She looks up at me with her big doe eyes, and I feel something trembling inside me. That urge that feels like the killing moon but isn’t. It’s warm, so warm that the heat of the woods is almost intolerable.
I want to kiss her again. Somehow, though, I manage to restrain myself.
Chloe lifts her hands, her brow furrowed. She shapes a single word—hurt—and then shakes her head. “Is it okay if I speak?” she signs instead.
I nod.
“Thank you.” There’s her voice again, soft and musical. The blood thrums in my veins. “I’m sorry, this is very—it’s easier for me. I’m still out of practice with ASL and—“ She hitches her shoulders. “This is a weird situation, you know?” Then she laughs nervously, shaking her head. “That’s an understatement, isn’t it?”
“I agree.”
Chloe looks up at me. Her cheeks are flushed, and I can smell the blood beneath her skin. My cock stirs.
“That this is strange,” I add. “I’ve been very isolated.”
She breathes out. “Why don’t you want to hurt me?” she asks. “You said that last night. You didn’t want to hurt me?—”
“And I told you,” I interrupt, my hands fluttering. “Because you’re beautiful.”
The blush in her cheeks deepened. “That doesn’t seem like a very good reason,” she mutters.
I wish I could explain it better. That it’s not so much that she’s beautiful but that she stirs all these feelings up inside me. That she’s like my killing moon, but instead of being cold and pale, she’s as bright as the sun. She’s the light that went missing the night I drowned in Hanging Lake.
“You are different,” I finally say instead, which isn’t much better, and it just makes her face knot up with more confusion. “I don’t like trespassers, but you’re not a trespasser. I don’t mind you being here.” No, that’s not right. I correct myself. “I like you being here. In my territory.”
Chloe sucks in her breath, presses herself against the trees. “Your territory,” she murmurs. “That’s why this place is dangerous, isn’t it? You.. Hurt people who…” Her voice trails off.
“I kill trespassers,” I say, and when the red drains out of Chloe’s face, turning it ashy and pale, I feel some guilt atenjoying it. Her fear is sweet to me, but not in the way fear usually is. “And I kill people who hurt me.”
That’s the easiest way to explain the killing moon, for now.
“I see,” Chloe says, and there’s a breathiness in her voice that’s like the tremble in her hands when she was signing last night. That same sweet fear.
“Would you like to see my cabin?” I ask. I don’t know why; the question just comes to me, and it feels right. Maybe because she’s a guest and not a trespasser. Or maybe I want her to leave a trace of her scent in my home.
Fear flickers through her eyes, but she plasters on a brave smile. I like that. “Do I have a choice?”
I frown at that. Then nod. Then sign, “Always.”
Her breath hitches, a sound like a tree branch cracking in the woods. She didn’t actually say yes to seeing my cabin, but I pretend she did, stepping past her to lead her to my home. My father would chide me, having a human at my back, but it feels the polite thing to do in this situation. Besides, I doubt she has a gun. There was no sign of it in those tight jean shorts she’s wearing.
When we get to my cabin, Chloe steps up beside me and stares at it. For a moment, I feel a shudder of embarrassment; compared to her house, it looks condemned. The roof is sagging and missing shingles. The windows are dirty. At least the porch is swept, and the inside is clean. Too clean, I realize now. Clean enough that if she had called the cops, they would have known someone lived there, despite my efforts last night to hide the traces of my presence.
But she didn’t call the cops.
“I can make you something to drink,” I sign to her, and then I step up on the porch. I half expect her to turn and run, but she doesn’t. She follows me.
I can feel her emotions wafting up behind me: more of that sweet fear, but also confusion. Surprise, when she walks through the door.

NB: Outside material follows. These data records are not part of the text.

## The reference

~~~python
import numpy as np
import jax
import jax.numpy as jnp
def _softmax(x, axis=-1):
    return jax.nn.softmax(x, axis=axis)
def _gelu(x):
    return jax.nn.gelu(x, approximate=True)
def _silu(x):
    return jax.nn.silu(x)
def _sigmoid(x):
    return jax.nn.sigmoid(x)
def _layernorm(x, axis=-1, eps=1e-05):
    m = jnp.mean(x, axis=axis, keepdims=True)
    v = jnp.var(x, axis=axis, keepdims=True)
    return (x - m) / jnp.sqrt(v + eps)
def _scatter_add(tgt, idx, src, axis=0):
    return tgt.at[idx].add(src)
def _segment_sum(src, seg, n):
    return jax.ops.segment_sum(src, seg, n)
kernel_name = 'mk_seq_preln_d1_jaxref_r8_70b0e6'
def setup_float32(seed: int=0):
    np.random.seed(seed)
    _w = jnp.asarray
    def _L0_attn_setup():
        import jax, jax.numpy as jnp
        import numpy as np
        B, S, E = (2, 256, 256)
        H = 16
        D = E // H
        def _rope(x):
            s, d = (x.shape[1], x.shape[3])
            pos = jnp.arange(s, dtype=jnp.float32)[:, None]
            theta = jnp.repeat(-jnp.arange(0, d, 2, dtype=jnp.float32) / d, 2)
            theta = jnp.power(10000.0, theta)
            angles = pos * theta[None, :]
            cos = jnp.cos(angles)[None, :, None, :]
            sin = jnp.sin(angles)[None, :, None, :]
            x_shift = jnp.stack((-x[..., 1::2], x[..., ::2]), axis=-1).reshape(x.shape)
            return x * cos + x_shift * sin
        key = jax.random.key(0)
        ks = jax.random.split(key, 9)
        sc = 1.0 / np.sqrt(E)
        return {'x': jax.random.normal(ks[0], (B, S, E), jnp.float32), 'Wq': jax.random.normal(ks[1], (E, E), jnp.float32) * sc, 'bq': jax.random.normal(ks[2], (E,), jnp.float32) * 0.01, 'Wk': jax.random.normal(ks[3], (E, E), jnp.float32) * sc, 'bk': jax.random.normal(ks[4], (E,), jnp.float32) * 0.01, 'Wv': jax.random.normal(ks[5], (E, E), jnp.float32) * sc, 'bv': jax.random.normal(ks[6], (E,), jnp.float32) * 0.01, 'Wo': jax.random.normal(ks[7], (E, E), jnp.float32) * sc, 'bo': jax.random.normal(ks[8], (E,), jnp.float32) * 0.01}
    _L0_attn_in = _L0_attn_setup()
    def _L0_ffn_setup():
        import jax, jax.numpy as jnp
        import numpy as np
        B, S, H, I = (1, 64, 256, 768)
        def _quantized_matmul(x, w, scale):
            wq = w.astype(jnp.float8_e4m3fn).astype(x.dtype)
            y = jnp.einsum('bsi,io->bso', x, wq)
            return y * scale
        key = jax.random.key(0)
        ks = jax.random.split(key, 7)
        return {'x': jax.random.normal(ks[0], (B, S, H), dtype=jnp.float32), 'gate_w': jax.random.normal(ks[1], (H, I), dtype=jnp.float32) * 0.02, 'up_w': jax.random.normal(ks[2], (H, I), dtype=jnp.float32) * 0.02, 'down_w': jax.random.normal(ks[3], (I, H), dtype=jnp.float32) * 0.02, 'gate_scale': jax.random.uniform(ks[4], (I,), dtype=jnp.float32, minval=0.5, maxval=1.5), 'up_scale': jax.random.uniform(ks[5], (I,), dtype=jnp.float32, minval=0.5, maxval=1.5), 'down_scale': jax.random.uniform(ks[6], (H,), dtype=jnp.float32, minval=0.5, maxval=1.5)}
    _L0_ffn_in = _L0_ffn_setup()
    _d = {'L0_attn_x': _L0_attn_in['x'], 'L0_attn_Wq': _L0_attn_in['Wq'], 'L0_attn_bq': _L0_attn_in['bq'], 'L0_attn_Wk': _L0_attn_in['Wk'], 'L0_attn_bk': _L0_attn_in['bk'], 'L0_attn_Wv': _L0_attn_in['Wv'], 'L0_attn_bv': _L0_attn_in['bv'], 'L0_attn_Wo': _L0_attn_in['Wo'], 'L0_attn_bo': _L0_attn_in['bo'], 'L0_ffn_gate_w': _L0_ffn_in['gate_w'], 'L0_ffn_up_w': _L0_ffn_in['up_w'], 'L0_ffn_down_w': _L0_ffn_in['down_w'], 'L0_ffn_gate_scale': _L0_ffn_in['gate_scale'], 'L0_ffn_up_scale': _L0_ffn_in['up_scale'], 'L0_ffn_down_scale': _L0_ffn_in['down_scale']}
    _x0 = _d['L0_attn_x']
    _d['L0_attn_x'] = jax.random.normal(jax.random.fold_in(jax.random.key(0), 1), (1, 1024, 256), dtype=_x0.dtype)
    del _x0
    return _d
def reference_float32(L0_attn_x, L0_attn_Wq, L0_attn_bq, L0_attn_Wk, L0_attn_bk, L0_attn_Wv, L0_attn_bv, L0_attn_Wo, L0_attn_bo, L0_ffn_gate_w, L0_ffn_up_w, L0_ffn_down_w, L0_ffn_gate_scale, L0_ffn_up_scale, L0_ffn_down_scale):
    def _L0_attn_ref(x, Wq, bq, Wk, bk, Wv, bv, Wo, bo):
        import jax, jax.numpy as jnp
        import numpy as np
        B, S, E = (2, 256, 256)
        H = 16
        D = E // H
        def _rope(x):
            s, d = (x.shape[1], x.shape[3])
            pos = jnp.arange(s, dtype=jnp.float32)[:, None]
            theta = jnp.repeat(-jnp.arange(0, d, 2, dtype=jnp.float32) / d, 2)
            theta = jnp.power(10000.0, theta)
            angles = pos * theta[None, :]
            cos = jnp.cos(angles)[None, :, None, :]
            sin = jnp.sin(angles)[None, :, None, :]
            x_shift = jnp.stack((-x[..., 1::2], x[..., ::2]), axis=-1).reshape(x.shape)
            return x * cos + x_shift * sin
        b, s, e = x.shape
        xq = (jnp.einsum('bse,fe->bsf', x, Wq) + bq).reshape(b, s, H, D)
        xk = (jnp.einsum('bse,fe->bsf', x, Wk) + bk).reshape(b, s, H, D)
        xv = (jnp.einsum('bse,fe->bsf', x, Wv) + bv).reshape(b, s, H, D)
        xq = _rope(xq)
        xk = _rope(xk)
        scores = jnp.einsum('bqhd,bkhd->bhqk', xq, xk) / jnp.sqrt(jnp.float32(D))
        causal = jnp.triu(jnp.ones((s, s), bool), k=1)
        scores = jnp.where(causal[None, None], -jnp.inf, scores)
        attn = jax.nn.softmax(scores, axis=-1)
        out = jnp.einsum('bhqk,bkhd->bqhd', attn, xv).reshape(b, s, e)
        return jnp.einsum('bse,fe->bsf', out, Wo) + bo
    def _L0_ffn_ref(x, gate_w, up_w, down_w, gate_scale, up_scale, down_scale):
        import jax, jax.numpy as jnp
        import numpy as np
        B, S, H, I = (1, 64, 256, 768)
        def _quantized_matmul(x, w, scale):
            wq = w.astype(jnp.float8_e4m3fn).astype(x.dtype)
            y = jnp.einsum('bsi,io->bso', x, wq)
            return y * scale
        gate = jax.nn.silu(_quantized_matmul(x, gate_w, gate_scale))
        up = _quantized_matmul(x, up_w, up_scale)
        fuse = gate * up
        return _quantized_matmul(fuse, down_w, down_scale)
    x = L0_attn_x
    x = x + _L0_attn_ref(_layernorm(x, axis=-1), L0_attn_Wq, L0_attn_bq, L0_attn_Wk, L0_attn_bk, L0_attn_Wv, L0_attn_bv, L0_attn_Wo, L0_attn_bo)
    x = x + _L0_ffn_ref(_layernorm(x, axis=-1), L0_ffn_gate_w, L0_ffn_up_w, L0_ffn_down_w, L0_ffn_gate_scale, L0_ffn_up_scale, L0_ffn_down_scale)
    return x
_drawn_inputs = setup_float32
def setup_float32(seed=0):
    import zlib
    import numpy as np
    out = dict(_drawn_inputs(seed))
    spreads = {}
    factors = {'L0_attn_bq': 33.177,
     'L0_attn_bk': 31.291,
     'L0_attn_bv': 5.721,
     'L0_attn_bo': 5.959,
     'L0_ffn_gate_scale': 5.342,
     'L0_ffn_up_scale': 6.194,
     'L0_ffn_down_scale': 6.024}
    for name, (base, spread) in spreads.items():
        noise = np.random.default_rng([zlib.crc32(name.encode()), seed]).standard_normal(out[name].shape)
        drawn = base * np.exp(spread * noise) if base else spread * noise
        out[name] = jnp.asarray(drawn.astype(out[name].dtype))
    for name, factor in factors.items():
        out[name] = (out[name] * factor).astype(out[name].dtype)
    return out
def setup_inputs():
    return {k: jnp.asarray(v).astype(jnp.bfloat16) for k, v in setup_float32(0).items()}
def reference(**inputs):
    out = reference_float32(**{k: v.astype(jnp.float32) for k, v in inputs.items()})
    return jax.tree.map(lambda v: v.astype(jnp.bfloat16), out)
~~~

“It’s nice in here,” she says, and I hear the surprise in her voice, too. Once again, I see my cabin through her eyes: plain, with little furniture. But tidy. Mom would have hated it if I had let the inside fall into disrepair, even if I don’t tend to the exterior as I should.
I nod at her, not sure how else to acknowledge the compliment. “I can make you coffee,” I sign. There’s still enough for both of us, even though I hid it away in the back of the old pantry. “Or there’s well water.”
“Water’s fine,” she says. “It’s, um, it’s too hot for coffee.”
I nod and slip into the kitchen. I did draw water from the well this morning when the cops didn’t show up last night, and I dig out two glasses from where I hid them and fill them with it. When I carry them back into the living room, Chloe is perched on the edge of my old sofa, her hands in her lap.
It’s so strange, having her in my home, the way she seems to light up all the dusty, cobwebbed darkness. When she lifts her eyes to meet mine, I have to squeeze the glasses together to keep from dropping them. I’m not used to being seen this much.